Wayshawn Parker is still third in the Big 12 in yards per carry (7.0), he has stacked consecutive 100-yard games, and his stated goal of a 1,000-yard season is still intact.
Opponent-adjusted rush defense
- 2024: 37th of 68 Power 4
- 2025 1st bye week: 41st of 68 Power 4
- 2025 2nd bye week: 26th of 68 Power 4
The 2024 season was an uncharacteristic decline in rushing defense for Morgan Scalley’s unit. I labeled this a key stat in the preseason, and there has been some improvement since the first bye week.
Utah’s rushing defense is middle-of-the-pack nationally in yards per carry, well below average in limiting explosive long-yardage runs, and just outside the top 25 in the opponent-adjusted number above.
Not included here is the passing version of this stat, in which Utah has excelled. They are No. 7 in opponent-adjusted passing, and are in the top 10 of all passing stat categories: yards per game, yards per attempt, completion percentage, limiting explosive passing, and QB rating.
That will be tested next week against the nation’s top passer Sawyer Robertson of Baylor.
2025 schedule projection (via Pick Six PLUS)
At the first bye week, Utah was 4-1; and at the time, my numbers had them projected to finish 9-3. Their outlook has improved significantly after their three blowout wins.
Utah was ranked No. 21 in my Game Grader at the first bye, but they have surged up to No. 9 — and are all the way up to No. 3 in the “last four games only” Game Grader.

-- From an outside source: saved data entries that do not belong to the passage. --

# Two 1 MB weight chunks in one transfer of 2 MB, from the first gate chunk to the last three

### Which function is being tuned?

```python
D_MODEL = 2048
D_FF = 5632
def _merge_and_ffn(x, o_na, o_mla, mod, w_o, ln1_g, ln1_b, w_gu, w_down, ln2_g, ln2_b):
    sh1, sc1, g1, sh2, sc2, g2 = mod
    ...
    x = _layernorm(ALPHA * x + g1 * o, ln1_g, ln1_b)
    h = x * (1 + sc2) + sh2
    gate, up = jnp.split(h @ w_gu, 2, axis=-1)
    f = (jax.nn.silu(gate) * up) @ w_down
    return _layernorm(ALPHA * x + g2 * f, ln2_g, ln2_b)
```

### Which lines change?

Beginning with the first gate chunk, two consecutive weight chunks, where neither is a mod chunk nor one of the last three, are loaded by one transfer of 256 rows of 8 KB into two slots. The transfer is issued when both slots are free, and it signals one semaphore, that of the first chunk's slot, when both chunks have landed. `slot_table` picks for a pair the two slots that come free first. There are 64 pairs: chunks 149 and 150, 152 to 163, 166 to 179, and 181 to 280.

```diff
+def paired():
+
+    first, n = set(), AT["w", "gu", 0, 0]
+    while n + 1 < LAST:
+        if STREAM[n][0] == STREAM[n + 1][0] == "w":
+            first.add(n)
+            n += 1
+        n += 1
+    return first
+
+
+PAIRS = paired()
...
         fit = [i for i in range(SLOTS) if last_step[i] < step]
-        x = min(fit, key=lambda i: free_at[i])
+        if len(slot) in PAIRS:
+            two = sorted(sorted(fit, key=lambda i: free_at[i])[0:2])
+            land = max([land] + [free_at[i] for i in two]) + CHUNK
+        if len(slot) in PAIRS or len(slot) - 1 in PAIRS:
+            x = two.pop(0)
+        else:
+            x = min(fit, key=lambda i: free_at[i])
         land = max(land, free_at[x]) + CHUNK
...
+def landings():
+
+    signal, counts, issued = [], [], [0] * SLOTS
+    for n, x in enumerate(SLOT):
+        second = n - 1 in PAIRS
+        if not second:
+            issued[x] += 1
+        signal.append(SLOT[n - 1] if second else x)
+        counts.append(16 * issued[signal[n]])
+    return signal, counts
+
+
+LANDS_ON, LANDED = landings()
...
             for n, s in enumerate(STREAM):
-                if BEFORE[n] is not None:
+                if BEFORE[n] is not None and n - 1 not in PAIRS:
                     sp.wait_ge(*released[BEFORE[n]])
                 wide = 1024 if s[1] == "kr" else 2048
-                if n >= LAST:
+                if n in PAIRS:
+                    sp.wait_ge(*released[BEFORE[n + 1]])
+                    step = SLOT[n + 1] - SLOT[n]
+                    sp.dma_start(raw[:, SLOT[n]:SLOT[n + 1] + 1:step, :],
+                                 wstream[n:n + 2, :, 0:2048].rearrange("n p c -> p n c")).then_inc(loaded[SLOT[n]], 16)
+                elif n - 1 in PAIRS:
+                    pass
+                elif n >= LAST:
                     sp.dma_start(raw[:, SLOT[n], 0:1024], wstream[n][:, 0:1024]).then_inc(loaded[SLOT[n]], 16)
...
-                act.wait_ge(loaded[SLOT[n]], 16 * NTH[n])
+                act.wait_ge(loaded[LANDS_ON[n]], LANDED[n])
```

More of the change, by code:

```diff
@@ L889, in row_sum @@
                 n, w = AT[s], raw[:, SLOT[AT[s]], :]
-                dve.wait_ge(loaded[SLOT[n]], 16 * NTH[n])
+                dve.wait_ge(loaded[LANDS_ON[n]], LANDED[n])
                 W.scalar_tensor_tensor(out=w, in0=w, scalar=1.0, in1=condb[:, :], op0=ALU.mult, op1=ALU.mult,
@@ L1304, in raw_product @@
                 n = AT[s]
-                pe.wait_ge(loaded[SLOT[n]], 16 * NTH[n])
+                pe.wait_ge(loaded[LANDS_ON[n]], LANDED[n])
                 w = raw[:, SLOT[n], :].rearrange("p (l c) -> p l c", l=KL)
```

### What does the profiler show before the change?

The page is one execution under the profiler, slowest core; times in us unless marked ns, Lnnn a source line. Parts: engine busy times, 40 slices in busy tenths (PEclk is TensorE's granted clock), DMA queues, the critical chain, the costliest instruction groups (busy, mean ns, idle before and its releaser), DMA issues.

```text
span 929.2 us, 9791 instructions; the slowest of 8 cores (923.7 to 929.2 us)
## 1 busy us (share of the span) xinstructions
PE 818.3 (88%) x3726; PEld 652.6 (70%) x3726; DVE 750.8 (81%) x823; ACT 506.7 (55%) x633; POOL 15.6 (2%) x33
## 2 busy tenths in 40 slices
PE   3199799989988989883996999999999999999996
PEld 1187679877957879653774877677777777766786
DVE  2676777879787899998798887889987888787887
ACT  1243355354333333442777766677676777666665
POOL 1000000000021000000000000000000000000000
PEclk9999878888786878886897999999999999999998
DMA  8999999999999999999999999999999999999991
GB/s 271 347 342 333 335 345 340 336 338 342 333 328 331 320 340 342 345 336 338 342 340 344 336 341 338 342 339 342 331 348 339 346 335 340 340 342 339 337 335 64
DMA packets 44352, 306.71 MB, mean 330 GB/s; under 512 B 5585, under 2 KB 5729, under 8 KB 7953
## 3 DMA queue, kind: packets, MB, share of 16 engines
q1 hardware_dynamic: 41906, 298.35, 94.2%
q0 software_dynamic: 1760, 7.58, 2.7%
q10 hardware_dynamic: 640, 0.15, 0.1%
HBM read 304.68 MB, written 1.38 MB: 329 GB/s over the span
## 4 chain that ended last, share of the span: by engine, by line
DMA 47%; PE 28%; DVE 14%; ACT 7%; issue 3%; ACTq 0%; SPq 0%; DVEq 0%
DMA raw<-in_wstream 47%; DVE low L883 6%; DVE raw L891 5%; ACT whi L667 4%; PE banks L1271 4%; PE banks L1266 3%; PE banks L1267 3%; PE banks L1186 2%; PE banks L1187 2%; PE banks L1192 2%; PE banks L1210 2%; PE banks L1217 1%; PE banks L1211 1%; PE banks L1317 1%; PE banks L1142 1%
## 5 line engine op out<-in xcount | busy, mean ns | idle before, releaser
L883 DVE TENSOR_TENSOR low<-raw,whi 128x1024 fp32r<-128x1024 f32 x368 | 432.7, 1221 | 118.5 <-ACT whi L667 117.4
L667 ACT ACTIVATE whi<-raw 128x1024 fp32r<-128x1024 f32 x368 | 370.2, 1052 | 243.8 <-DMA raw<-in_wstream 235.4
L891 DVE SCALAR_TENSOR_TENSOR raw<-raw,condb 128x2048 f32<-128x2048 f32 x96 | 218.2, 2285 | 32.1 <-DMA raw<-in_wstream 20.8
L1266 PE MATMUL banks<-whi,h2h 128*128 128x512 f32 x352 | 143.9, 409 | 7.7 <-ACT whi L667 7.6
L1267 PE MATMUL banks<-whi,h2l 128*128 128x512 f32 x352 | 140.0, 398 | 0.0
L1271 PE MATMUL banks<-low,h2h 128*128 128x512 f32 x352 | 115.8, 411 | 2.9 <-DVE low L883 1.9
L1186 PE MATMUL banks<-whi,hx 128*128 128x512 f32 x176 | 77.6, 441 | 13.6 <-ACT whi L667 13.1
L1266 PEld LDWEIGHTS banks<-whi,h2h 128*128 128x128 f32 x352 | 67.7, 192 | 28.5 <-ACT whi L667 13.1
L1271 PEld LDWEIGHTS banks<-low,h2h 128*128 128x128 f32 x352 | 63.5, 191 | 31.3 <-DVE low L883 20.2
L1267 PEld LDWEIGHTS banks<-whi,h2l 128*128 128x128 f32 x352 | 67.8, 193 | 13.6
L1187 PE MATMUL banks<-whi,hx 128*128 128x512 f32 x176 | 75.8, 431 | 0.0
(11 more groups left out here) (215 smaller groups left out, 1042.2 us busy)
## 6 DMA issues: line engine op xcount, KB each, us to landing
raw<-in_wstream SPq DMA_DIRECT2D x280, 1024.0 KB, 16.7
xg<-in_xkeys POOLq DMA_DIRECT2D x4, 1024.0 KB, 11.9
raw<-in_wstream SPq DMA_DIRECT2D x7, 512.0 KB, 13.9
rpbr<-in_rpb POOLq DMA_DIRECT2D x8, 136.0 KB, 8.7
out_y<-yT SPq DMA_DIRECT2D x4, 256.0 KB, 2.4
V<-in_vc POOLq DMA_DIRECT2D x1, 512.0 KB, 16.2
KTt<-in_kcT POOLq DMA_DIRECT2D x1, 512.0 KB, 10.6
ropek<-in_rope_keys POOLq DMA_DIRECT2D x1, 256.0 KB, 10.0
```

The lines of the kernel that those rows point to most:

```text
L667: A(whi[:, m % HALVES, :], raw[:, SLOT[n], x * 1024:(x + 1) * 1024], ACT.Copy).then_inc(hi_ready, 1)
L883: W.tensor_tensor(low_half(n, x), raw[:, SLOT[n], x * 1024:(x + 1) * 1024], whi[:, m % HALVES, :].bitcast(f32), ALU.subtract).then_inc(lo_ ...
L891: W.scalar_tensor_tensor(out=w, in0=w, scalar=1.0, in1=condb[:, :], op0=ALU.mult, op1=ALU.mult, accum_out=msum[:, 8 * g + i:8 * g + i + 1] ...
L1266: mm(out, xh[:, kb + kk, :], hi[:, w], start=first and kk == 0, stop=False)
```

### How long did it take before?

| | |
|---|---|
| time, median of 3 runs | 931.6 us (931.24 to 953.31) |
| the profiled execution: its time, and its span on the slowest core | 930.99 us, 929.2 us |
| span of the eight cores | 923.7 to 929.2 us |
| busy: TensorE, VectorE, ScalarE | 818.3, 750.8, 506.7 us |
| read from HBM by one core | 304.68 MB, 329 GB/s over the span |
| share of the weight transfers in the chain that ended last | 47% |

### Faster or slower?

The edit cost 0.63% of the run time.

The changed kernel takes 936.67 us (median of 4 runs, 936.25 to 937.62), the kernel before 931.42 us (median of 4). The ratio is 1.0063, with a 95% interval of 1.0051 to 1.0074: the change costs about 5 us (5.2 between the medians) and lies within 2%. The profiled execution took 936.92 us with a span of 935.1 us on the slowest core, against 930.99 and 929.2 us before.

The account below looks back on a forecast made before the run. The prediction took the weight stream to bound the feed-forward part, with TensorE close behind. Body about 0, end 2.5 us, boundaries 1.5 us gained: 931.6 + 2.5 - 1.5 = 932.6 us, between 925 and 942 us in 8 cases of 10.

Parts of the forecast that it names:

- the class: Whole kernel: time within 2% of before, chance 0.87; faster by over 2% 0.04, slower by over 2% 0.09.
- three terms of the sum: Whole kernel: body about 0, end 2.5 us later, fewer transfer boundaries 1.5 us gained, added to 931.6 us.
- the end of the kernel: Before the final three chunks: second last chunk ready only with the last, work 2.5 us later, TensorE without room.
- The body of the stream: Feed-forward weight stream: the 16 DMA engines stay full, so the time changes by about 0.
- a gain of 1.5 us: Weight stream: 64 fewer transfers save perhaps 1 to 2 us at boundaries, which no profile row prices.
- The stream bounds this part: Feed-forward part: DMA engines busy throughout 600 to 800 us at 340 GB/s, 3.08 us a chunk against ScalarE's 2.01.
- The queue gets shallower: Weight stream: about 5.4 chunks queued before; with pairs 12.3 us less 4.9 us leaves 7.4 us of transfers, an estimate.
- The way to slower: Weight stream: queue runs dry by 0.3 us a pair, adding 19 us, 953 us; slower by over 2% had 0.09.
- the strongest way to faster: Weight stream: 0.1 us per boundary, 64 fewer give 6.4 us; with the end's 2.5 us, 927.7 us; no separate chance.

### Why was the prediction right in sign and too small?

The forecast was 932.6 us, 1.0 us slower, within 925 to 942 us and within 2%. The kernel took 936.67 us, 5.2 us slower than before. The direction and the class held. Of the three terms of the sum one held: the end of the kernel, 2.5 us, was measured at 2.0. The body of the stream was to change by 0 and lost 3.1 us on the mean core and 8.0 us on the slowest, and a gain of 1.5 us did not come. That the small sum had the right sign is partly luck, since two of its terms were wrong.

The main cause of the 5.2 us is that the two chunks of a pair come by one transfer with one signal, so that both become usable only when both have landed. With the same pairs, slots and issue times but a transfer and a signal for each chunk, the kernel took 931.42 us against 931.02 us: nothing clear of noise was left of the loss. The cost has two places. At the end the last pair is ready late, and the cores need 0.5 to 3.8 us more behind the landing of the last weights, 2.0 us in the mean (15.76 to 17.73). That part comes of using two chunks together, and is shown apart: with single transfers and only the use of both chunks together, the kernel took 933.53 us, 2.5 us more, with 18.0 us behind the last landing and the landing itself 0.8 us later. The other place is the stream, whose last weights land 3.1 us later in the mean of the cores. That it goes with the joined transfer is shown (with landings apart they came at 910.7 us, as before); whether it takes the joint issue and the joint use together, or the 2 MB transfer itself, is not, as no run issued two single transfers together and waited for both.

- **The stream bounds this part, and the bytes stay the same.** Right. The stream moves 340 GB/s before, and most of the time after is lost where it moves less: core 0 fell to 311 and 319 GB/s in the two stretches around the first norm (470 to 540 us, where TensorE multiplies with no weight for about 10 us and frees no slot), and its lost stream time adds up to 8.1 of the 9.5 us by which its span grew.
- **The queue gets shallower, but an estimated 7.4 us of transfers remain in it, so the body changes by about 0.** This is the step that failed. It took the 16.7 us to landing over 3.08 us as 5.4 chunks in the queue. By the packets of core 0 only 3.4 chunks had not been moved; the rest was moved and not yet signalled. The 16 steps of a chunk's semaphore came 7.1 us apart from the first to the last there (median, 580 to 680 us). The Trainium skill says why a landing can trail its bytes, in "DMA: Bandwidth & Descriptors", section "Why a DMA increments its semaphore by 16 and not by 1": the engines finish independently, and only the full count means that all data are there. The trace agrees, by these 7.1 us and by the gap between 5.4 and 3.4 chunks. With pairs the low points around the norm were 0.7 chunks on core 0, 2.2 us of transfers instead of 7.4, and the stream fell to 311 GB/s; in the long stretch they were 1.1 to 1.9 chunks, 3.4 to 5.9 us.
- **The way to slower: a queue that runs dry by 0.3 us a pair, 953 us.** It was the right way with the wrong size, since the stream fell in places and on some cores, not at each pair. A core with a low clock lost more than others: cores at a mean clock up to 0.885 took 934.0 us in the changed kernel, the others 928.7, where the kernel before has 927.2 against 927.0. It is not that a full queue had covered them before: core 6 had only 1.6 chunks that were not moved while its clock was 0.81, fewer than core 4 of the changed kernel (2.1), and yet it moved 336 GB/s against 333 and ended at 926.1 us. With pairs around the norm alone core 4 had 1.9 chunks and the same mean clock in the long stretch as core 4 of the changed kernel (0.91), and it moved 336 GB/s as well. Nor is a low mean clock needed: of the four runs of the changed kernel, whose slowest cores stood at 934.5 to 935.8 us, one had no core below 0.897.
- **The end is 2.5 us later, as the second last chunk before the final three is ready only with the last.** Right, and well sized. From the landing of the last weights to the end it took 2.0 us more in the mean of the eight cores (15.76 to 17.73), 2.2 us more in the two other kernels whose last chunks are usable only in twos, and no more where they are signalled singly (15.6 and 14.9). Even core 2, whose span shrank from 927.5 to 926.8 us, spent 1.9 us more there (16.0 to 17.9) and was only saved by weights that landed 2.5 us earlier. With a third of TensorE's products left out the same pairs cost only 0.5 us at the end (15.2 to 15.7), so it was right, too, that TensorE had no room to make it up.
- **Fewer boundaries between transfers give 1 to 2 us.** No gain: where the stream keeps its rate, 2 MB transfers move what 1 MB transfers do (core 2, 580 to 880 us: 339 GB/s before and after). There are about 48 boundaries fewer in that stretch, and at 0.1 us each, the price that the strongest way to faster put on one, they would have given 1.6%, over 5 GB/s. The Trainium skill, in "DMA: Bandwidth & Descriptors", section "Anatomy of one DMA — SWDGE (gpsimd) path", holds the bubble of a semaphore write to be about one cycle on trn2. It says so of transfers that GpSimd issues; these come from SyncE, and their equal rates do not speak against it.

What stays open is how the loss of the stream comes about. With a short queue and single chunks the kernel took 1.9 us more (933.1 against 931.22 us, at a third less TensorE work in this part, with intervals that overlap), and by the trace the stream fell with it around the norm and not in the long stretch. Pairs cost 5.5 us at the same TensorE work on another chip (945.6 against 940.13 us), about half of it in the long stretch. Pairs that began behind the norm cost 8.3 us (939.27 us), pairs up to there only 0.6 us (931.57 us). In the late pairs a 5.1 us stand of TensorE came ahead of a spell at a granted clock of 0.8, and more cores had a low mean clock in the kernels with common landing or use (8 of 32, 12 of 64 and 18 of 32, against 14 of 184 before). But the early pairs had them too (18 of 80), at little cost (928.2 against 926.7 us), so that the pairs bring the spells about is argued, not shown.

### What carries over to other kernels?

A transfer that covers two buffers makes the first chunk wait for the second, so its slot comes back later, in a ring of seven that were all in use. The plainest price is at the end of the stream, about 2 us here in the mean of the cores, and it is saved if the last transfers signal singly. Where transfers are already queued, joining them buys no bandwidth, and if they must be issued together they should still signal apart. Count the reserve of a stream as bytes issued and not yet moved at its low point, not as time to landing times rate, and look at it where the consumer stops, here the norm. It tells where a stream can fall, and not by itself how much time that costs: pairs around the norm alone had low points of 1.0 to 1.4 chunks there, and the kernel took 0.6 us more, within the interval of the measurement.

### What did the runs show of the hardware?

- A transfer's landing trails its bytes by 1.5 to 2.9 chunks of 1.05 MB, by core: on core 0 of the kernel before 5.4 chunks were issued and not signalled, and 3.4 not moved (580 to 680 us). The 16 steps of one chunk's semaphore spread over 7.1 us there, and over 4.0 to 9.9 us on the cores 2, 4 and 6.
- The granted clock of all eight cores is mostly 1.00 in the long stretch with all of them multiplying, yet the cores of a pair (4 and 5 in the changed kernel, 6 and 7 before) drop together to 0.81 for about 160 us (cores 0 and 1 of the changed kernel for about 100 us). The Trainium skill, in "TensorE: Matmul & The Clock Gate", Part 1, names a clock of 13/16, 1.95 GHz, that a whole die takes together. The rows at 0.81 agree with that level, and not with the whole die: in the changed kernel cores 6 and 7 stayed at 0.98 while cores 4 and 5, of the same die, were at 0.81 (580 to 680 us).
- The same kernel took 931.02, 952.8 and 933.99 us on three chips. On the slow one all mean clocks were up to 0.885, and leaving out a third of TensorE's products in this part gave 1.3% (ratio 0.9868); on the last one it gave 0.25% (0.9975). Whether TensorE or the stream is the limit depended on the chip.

At 7-2, I have Utah projected as significant favorites in their final three games, which would get them to 10-2 (7-2 Big 12), and they still have a path to the Big 12 title game. If they finish 10-2 and continue to post big blowout margins down the stretch, they have a shot at an at-large playoff bid.
Utah fans should be cheering for some underdogs throughout November, like Pittsburgh over Notre Dame, TCU and Cincinnati over BYU, and continued chaos in the ACC.